もちろん、それで成功が保証されるわけではない。報道によれば、Indusのインドでのダウンロード数は、発売から約3か月後の時点で全プラットフォーム合計で29万3,000超にとどまり、国内で4,390万ダウンロードを記録するChatGPTには遠く及ばない。これらの数字は、Sarvamが消費者市場でまだ初期段階にあることを示している。ただし、ダウンロード数だけでは、企業が検証している問いには答えられない。ローカル向けに最適化されたアシスタントは、特定市場が存在することを示すために、すぐに汎用の世界的ツールの総規模を上回る必要はない。

新興市場におけるAI普及のための、注視されるモデル

Vibe 2 5Gの発売は、ハードウェアの話というより流通戦略として理解するのが最善だ。手頃な端末、地域言語のサポート、プリインストールを組み合わせ、英語のみ、あるいは英語優勢のAI製品では人口の大部分に十分届かない市場に投入した。このため、この提携は、AIがプレミアムスマートフォンの外へどう広がるかを見ている投資家、通信事業者、端末メーカーにとって有用なケーススタディとなる。
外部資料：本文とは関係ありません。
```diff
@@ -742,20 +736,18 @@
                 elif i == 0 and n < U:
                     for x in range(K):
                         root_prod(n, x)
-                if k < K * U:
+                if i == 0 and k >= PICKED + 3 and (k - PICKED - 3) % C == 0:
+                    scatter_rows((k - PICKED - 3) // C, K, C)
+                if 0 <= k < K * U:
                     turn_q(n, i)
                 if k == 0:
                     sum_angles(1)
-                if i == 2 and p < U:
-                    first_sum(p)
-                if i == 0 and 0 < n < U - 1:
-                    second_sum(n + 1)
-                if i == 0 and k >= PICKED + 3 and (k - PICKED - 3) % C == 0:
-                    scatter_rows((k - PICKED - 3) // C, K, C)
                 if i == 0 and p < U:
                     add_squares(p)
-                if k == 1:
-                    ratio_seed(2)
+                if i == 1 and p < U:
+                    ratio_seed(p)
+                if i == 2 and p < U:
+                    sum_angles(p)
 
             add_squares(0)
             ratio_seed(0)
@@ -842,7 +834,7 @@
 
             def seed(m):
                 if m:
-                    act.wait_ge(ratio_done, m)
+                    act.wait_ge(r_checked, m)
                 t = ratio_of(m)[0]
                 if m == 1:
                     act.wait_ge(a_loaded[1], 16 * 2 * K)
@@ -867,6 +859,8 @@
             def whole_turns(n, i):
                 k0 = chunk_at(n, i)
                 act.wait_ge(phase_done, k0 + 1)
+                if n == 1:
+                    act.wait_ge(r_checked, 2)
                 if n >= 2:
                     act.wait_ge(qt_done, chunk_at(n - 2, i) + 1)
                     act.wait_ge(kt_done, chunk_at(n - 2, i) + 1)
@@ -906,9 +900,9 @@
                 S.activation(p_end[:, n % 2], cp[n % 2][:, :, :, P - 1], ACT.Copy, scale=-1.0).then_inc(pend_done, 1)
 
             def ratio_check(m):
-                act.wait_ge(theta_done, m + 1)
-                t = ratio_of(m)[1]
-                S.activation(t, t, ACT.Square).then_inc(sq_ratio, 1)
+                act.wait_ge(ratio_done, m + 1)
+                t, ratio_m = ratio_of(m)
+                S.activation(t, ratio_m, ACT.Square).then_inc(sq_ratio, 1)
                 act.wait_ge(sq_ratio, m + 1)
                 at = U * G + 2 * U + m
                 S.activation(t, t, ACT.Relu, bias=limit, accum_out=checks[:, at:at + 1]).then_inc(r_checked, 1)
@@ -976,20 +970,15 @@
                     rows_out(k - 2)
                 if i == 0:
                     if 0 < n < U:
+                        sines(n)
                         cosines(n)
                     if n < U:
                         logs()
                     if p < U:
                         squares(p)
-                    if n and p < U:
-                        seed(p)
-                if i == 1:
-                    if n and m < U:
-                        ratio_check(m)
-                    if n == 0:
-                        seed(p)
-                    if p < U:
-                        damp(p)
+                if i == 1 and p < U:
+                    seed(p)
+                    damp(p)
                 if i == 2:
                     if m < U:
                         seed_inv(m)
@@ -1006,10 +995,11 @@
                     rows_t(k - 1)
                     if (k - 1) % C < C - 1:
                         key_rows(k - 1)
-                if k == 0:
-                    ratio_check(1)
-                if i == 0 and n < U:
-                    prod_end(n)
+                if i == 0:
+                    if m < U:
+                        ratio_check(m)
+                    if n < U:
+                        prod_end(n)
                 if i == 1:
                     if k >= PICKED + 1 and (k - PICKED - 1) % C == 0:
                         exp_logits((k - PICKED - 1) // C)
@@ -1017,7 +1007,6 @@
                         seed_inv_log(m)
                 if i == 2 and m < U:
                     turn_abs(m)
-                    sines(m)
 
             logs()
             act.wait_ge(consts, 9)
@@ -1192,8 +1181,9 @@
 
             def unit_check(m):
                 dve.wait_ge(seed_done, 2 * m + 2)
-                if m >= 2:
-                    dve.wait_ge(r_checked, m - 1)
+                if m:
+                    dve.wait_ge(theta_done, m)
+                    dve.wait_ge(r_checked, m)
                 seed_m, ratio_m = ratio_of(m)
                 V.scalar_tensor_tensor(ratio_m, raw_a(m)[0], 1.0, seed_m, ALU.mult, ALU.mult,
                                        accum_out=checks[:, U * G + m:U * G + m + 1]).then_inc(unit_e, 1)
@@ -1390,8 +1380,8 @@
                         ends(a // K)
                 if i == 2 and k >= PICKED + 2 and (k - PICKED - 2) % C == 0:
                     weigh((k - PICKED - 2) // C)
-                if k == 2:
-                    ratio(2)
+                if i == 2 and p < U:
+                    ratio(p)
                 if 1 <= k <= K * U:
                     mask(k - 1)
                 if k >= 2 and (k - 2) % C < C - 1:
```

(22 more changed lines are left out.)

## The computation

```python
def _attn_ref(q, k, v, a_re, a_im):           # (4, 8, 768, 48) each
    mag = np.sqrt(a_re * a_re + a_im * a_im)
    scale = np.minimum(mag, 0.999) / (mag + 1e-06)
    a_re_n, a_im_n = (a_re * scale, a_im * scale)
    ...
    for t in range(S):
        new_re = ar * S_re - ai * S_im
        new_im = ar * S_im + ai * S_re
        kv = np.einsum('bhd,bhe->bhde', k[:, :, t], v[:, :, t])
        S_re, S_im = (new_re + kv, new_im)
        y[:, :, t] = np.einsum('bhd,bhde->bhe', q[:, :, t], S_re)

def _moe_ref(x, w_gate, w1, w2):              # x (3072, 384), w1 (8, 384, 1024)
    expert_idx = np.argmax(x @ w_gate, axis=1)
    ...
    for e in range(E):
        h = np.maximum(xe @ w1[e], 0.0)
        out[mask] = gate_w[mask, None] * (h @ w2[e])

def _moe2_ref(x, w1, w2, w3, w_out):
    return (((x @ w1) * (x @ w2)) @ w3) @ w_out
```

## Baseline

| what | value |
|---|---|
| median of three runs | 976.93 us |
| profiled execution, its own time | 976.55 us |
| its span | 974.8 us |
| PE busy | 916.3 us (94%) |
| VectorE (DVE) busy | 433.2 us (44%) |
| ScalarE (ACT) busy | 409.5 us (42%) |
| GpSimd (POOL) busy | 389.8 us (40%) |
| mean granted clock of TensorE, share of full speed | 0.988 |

業界全体への示唆もある。多くのAI企業はモデル、UI、企業提携に巨額を投じてきたが、多言語かつ価格 حساسな市場で大規模にユーザーへ届く方法を解決した企業ははるかに少ない。端末バンドルは、利用者の話し方や言語切り替えに合わせて調整された製品であれば、最も明快な答えの一つだ。

HMDとSarvamがその理屈を持続的な利用へ変えられるかはまだ分からない。アプリには、消費者がますます期待するようになっているいくつかの機能がまだ欠けており、HMDのインドにおけるスマートフォンの存在感も小さい。それでもこの提携が注目に値するのは、実際に人々が使う言語でのアクセス性という、本当の普及のボトルネックに取り組んでいるからだ。この実験が成功すれば、新興市場におけるAI成長の、よりローカルでハードウェア支援型のモデルを示すかもしれない。